Whether acting for a claimant or defendant, there are various tools in a litigator’s arsenal that can lead to early determination of ongoing civil proceedings. There are those that achieve that result directly and others which may achieve it indirectly.

What is early determination?

Early determination does what it says on the tin – it means that a case is resolved earlier than usual by the court.

It is not unusual for the possibility of early determination to go unconsidered where allegations of fraud and dishonesty are made. This is largely due to historic cases which suggested that where fraud is alleged, a full trial is necessary. That position has since been distinguished.

Time estimates for proceedings depend on factors such as the value and complexity of a claim and the breadth of associated evidence. Civil fraud cases are often of high value, complex and require voluminous documentary and witness evidence, meaning they are likely to be lengthier than, for example, a straightforward breach of contract claim.

Why apply to determine early?

Early determination of civil fraud proceedings could well be beneficial, whichever side of the claim a party is on. The following may be taken into account:

  • cost of litigation;
  • impact of required disclosure;
  • publicity;
  • negative effect on your business;
  • the stress associated with giving evidence and being cross-examined in open court; and
  • the fact that civil cases will be decided by a judge, on the balance of probabilities, often leading to uncertainty in the outcome until judgment is actually handed down.

For a claimant, a quick resolution in your favour means faster payment of the loss suffered (or some part of it). For a defendant, early determination may be the best way to turn the tables and do it quickly before a judge forms a view against you. On both sides, you could avoid providing reams of documents – sometimes personal in nature, sometimes commercially sensitive – that are often required to be disclosed in court proceedings.

Though it could appear from the above that early determination is always desirable, there are situations where it is in fact tactically preferable to keep proceedings on foot. Alternatively, a case just might not be strong enough and the costs associated with asking for early determination might not be worth it. Careful consideration must therefore be taken of all the facts of the case.

How can you do it – the technical stuff

Direct methods, which can be applied in relation to all or part of a case, include:

Summary judgment

The court may give summary judgment, on the whole or part of a claim, if it considers that a claimant has no real prospect of succeeding or that the defendant has no real prospect of successfully defending. Importantly, parties must also convince the courts that there is no other compelling reason for the case to proceed to trial.

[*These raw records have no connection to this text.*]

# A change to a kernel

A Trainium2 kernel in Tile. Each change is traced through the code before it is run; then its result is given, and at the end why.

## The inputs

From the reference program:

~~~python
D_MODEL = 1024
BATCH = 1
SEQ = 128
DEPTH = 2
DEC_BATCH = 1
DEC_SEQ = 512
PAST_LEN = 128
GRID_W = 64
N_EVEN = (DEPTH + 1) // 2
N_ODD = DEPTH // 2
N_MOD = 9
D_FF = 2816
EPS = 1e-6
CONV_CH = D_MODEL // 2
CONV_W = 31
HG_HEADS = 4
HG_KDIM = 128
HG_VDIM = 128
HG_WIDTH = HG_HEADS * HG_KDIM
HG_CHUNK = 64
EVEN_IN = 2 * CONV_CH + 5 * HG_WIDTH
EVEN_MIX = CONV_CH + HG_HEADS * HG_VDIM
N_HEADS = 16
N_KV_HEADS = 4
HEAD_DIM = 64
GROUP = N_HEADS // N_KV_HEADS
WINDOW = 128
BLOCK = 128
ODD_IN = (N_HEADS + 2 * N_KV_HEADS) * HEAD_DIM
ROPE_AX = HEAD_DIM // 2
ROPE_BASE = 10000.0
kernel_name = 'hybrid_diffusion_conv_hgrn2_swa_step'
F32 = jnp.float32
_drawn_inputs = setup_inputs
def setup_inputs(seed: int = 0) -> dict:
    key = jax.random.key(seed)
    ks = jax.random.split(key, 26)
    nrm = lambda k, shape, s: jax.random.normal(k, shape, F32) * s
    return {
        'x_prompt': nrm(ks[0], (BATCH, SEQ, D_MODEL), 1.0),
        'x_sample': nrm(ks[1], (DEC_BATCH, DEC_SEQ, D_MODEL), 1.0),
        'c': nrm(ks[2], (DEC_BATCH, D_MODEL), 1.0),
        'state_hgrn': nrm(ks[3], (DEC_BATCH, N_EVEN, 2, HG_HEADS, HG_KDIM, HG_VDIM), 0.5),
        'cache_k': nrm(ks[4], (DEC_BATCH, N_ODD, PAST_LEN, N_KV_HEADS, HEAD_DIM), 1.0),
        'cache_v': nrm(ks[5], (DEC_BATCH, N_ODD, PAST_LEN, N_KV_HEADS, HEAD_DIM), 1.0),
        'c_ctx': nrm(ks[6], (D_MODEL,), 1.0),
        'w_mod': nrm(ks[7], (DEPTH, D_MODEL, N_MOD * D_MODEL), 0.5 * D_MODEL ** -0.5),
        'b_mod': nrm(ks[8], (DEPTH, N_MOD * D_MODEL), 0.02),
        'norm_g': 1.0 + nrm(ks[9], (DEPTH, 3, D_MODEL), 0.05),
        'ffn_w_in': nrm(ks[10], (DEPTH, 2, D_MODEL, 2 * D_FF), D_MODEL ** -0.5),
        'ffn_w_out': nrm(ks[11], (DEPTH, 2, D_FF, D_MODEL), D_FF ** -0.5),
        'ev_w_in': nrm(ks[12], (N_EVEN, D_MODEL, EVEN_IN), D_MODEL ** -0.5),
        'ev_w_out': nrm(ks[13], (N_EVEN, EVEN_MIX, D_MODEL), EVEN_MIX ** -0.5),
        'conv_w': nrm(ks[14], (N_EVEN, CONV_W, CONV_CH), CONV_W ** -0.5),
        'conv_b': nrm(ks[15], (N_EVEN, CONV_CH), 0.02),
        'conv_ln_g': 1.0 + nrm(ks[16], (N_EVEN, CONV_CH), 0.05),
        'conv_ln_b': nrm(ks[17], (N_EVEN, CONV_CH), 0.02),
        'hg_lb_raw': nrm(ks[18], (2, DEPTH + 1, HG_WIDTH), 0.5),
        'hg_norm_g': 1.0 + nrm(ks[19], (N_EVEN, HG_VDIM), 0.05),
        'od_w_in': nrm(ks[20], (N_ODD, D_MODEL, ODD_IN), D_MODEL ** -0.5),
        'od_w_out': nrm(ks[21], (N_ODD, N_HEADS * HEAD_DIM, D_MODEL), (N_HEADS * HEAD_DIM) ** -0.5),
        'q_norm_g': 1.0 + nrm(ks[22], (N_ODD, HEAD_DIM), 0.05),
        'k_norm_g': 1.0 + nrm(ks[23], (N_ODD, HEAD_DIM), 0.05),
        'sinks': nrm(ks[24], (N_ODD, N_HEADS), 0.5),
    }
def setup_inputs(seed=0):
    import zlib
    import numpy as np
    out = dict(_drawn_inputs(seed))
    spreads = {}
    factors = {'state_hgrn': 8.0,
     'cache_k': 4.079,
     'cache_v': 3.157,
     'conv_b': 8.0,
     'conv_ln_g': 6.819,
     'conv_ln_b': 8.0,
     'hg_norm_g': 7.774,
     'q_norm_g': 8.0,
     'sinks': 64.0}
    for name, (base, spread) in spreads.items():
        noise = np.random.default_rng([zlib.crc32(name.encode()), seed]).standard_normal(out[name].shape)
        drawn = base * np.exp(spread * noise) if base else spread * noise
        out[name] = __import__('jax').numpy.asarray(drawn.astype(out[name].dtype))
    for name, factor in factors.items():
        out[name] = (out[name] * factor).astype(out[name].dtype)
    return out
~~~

The court’s risk of finding dishonesty may be compelling enough of a reason on its own to support proceedings continuing to trial. However, summary judgment is not impossible in a civil fraud case where an applicant has potent evidence, which does not require the court to conduct a ‘mini trial’.

Strike out

Parties may have grounds to apply to strike out another party’s claim or defence. In order to win such an application, the applicant must show that there are no reasonable grounds for bringing or defending the claim, that the claim or defence is an abuse of the court’s process or otherwise likely to obstruct the just disposal of the proceedings, or that there has been non-compliance with a court order.

Hearing of preliminary issue

Parties can ask that a crucial, discrete issue be addressed at an early hearing, if that issue would substantially curtail the length of the total proceedings and save time and costs while ensuring fair procedure for all parties involved. Deciding a crucial point early can shift the prevailing dynamic between the parties.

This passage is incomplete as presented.